Use Application Test Execution to run Apex tests and automated flow tests from Setup and read the results in the browser. This is the manual, point-and-click path, best for ad hoc checks and namespace-scoped runs.
- Open the page
From Setup, type Application in the Quick Find box and select Application Test Execution. The page lists any recent run and a button to start a new one.
- Select the tests
Click Select Tests. Use the namespace dropdown to choose [My Namespace], a specific managed package namespace, or [All Namespaces], then check the test classes you want to run.
- Decide on coverage
Leave Skip Code Coverage unchecked for a true coverage reading before a release. Check it only when you want a faster pass or fail signal during debugging.
- Run and monitor
Click Run. Watch the live counts of passed and failed methods. Tests run in parallel by default; select running tests and click Abort if you need to cancel.
- Inspect results
Click any test to open its details, including the stack trace for a failure, or click View to see the source Apex. Results stay on the page for about 60 minutes.
Filters the test list to local classes, one managed package, or every visible namespace. The key control for package-scoped runs.
Runs the selected tests without computing code coverage. Faster, but it will not tell you whether you meet the 75 percent deploy gate.
Cancels selected tests while a run is in progress, useful when a parallel run stalls or you launched the wrong set.
Opens the source Apex behind a selected test result so you can read the code without leaving the page.

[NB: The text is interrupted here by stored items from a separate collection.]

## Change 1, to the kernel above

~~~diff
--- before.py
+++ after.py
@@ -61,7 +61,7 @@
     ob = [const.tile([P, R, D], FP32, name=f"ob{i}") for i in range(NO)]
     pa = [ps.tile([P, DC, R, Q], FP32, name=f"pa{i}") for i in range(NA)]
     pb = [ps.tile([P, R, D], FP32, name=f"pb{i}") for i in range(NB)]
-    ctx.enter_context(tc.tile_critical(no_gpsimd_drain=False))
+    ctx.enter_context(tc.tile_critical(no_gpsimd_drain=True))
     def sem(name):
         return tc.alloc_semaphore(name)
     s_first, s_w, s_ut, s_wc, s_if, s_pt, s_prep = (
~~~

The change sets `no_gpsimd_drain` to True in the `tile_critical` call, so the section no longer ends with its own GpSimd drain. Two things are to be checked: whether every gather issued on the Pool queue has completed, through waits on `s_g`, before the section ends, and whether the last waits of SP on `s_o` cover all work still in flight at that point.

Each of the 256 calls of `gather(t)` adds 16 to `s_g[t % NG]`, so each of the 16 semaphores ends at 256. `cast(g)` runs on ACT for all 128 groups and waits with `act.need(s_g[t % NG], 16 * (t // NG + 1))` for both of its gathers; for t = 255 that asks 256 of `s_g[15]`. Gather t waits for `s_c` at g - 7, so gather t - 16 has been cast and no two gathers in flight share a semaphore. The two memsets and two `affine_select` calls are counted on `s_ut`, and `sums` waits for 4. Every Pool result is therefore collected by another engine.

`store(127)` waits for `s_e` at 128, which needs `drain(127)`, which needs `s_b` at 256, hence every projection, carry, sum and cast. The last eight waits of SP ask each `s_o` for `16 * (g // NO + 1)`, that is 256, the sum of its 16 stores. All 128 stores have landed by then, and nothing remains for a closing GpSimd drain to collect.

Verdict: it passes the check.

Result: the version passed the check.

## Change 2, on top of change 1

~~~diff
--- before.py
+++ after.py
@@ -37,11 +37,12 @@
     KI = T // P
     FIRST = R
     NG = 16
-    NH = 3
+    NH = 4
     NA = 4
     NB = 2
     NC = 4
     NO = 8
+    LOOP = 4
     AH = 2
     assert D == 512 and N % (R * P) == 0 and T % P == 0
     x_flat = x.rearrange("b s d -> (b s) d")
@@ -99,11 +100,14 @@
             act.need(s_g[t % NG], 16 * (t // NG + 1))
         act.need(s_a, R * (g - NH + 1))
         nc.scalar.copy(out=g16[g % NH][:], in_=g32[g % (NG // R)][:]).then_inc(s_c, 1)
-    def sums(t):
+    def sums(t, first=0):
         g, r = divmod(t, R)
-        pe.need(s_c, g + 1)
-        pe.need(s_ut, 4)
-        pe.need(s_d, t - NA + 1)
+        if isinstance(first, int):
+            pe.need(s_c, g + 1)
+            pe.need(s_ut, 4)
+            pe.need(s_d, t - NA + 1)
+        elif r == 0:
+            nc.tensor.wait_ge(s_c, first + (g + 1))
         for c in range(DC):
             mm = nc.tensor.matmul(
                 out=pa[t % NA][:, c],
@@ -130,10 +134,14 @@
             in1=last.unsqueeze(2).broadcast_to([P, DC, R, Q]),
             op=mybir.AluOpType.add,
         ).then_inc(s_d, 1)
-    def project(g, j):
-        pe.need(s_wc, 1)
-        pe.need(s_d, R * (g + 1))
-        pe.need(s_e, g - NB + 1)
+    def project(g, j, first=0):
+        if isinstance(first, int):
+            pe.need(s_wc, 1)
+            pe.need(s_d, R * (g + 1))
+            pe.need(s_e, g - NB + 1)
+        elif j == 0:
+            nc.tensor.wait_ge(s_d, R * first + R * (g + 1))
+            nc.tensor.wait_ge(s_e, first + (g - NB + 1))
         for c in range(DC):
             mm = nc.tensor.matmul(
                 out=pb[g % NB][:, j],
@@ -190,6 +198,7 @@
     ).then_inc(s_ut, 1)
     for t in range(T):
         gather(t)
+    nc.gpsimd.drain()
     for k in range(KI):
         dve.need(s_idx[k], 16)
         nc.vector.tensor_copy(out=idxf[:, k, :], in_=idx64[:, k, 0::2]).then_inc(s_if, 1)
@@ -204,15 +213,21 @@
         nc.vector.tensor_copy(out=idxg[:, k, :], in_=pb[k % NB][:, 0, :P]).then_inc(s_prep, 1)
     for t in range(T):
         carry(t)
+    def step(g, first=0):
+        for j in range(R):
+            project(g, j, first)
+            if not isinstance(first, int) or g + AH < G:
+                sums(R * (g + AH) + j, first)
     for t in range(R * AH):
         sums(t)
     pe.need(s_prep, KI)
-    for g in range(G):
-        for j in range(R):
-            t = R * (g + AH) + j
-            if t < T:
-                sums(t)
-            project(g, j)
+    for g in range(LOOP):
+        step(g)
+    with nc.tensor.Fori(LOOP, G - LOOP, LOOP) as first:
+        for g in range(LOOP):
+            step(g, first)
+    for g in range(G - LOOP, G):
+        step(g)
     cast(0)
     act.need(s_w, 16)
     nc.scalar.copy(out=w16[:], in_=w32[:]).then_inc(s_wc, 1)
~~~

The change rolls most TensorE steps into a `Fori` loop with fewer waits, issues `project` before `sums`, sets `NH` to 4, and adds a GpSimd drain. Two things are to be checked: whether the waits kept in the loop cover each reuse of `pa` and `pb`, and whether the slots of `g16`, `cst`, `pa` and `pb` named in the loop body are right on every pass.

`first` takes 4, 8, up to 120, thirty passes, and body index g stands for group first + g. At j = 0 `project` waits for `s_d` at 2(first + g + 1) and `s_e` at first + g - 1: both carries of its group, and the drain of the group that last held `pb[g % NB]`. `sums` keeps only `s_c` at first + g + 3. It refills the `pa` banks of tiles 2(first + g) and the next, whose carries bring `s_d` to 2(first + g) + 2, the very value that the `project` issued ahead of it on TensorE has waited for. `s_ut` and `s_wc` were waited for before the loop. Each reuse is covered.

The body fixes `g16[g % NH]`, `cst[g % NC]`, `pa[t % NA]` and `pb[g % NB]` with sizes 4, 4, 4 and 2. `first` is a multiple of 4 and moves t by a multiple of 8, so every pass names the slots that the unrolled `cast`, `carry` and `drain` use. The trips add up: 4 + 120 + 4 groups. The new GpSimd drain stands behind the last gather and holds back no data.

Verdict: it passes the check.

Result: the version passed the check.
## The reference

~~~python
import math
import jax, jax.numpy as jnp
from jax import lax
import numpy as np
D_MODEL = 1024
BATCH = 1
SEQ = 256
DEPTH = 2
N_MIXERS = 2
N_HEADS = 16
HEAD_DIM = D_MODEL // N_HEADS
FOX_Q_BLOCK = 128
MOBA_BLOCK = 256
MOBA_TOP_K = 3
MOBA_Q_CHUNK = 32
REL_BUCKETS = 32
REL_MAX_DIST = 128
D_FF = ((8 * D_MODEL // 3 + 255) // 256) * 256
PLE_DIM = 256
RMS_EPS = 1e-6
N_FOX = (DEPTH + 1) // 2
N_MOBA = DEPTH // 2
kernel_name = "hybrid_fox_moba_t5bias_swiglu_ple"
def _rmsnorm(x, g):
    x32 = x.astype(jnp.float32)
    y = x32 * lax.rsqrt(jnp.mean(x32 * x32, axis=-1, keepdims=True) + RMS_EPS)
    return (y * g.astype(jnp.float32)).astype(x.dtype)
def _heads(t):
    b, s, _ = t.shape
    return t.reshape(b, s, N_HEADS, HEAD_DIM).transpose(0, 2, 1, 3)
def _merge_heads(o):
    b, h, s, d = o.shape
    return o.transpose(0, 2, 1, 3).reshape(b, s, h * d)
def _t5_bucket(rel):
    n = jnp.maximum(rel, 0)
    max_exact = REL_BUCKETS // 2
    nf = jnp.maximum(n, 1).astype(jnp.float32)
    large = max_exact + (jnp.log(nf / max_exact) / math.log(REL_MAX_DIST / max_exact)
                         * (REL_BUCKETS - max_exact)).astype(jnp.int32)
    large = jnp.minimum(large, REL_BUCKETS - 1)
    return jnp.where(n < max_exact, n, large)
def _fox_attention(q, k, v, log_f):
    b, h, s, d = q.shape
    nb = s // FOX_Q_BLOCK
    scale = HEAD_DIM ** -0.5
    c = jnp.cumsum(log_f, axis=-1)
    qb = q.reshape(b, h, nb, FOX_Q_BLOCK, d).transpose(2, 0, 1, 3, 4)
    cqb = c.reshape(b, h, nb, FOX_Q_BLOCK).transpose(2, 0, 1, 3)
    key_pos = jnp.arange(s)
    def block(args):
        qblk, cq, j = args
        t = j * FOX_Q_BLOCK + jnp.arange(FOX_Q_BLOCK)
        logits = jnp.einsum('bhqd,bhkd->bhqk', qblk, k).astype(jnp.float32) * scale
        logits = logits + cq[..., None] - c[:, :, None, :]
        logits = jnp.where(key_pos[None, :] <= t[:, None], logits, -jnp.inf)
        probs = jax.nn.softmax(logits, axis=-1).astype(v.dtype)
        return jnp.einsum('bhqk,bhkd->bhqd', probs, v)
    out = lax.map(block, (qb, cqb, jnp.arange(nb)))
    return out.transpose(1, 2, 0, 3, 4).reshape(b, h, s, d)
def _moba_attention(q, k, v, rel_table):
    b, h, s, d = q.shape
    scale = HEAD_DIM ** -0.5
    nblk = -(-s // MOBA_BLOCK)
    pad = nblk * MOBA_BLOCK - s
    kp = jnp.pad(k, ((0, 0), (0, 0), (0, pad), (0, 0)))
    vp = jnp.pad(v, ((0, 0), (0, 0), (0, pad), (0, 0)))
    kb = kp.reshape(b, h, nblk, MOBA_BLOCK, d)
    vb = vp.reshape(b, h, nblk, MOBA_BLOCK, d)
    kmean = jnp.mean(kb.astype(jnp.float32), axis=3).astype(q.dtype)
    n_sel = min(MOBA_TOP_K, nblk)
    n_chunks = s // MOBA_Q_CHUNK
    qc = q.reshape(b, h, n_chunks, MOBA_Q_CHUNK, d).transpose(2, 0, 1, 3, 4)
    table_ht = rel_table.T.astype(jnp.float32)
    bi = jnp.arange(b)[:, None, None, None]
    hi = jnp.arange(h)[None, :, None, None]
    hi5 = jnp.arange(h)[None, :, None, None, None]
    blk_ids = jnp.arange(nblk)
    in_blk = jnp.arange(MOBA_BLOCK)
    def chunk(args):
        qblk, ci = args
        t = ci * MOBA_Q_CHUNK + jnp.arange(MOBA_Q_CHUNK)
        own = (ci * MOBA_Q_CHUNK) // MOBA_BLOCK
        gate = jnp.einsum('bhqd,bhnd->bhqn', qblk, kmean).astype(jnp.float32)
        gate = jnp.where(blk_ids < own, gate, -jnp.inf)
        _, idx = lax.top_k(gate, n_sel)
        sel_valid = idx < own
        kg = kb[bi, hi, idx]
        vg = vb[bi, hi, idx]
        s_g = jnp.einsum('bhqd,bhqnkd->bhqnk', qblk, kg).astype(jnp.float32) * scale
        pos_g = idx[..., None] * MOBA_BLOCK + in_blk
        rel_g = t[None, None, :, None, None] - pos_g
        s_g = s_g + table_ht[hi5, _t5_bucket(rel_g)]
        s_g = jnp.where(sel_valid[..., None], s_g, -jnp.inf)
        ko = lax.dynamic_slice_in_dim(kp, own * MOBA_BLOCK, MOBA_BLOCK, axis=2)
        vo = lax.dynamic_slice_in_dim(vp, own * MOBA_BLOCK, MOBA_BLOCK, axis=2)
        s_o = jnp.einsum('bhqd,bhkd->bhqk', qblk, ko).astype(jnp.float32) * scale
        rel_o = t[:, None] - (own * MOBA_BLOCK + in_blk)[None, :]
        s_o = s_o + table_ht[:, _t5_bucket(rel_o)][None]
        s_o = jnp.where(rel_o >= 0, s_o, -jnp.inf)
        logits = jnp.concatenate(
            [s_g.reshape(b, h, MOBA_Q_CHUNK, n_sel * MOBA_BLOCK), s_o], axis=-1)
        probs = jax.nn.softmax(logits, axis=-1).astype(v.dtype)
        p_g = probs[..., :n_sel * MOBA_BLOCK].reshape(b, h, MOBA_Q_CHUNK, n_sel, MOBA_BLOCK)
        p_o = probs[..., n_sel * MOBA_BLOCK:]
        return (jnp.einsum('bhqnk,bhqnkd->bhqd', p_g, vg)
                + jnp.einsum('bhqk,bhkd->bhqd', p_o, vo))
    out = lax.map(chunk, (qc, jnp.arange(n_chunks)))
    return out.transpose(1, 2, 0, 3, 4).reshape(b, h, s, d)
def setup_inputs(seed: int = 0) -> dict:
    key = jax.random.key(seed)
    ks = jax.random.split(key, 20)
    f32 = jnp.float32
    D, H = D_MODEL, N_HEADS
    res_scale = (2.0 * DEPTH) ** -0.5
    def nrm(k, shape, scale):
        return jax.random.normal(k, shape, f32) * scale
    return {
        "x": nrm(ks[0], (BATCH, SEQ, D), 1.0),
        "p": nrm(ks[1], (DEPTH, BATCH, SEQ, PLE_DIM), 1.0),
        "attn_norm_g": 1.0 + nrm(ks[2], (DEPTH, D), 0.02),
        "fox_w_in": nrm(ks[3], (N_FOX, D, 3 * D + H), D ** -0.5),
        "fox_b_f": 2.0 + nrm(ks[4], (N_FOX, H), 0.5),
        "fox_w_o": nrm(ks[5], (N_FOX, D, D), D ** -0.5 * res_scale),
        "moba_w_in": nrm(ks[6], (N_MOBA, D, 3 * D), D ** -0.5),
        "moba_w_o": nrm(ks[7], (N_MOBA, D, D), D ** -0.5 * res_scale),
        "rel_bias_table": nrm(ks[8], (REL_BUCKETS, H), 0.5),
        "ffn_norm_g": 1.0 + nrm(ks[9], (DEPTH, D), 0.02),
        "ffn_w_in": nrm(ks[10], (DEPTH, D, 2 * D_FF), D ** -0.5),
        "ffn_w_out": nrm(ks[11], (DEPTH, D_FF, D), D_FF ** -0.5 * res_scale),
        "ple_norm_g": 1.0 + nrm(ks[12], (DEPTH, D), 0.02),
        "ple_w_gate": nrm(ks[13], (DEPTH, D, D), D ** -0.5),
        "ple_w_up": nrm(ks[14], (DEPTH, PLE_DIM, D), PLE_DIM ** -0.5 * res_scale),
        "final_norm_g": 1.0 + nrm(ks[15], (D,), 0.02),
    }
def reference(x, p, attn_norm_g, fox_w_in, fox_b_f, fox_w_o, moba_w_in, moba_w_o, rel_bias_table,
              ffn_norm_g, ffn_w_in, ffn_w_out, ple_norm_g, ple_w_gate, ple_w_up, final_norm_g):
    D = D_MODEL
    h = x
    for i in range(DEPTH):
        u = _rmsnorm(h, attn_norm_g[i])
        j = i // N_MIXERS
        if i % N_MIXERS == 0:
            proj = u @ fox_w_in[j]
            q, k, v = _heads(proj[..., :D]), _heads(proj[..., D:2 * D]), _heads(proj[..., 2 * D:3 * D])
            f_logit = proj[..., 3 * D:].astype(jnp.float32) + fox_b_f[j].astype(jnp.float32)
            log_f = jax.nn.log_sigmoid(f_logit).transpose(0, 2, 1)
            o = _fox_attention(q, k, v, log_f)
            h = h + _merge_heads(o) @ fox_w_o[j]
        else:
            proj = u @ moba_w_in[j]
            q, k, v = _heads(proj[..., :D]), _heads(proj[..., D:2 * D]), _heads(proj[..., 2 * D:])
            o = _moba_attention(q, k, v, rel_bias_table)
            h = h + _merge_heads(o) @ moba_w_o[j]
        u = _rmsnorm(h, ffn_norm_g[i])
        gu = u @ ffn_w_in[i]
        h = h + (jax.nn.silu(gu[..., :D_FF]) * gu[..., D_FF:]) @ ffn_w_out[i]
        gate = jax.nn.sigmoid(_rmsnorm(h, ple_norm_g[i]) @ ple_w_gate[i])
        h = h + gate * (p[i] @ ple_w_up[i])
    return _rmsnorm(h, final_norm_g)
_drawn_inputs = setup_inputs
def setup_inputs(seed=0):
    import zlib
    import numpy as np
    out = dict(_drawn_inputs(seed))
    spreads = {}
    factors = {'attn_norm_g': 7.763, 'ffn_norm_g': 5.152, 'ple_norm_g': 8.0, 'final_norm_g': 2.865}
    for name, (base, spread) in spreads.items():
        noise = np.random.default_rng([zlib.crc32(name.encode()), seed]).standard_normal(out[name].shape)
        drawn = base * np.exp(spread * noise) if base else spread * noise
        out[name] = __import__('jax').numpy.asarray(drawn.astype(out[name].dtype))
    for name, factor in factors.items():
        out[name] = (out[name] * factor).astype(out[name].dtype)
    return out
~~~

- A green pass rate is not the same as deploy readiness. Production deploys still require at least 75 percent overall Apex code coverage with all tests passing.
- Only flow tests built with automated flow testing in Flow Builder appear here. A flow with no saved test definitions will not show up.
- Live results clear after about 60 minutes. For older runs and durable inspection, use the Application Test History page.
- Parallel execution can cause intermittent failures when two tests share the same data. Fix the data setup rather than only disabling parallel runs.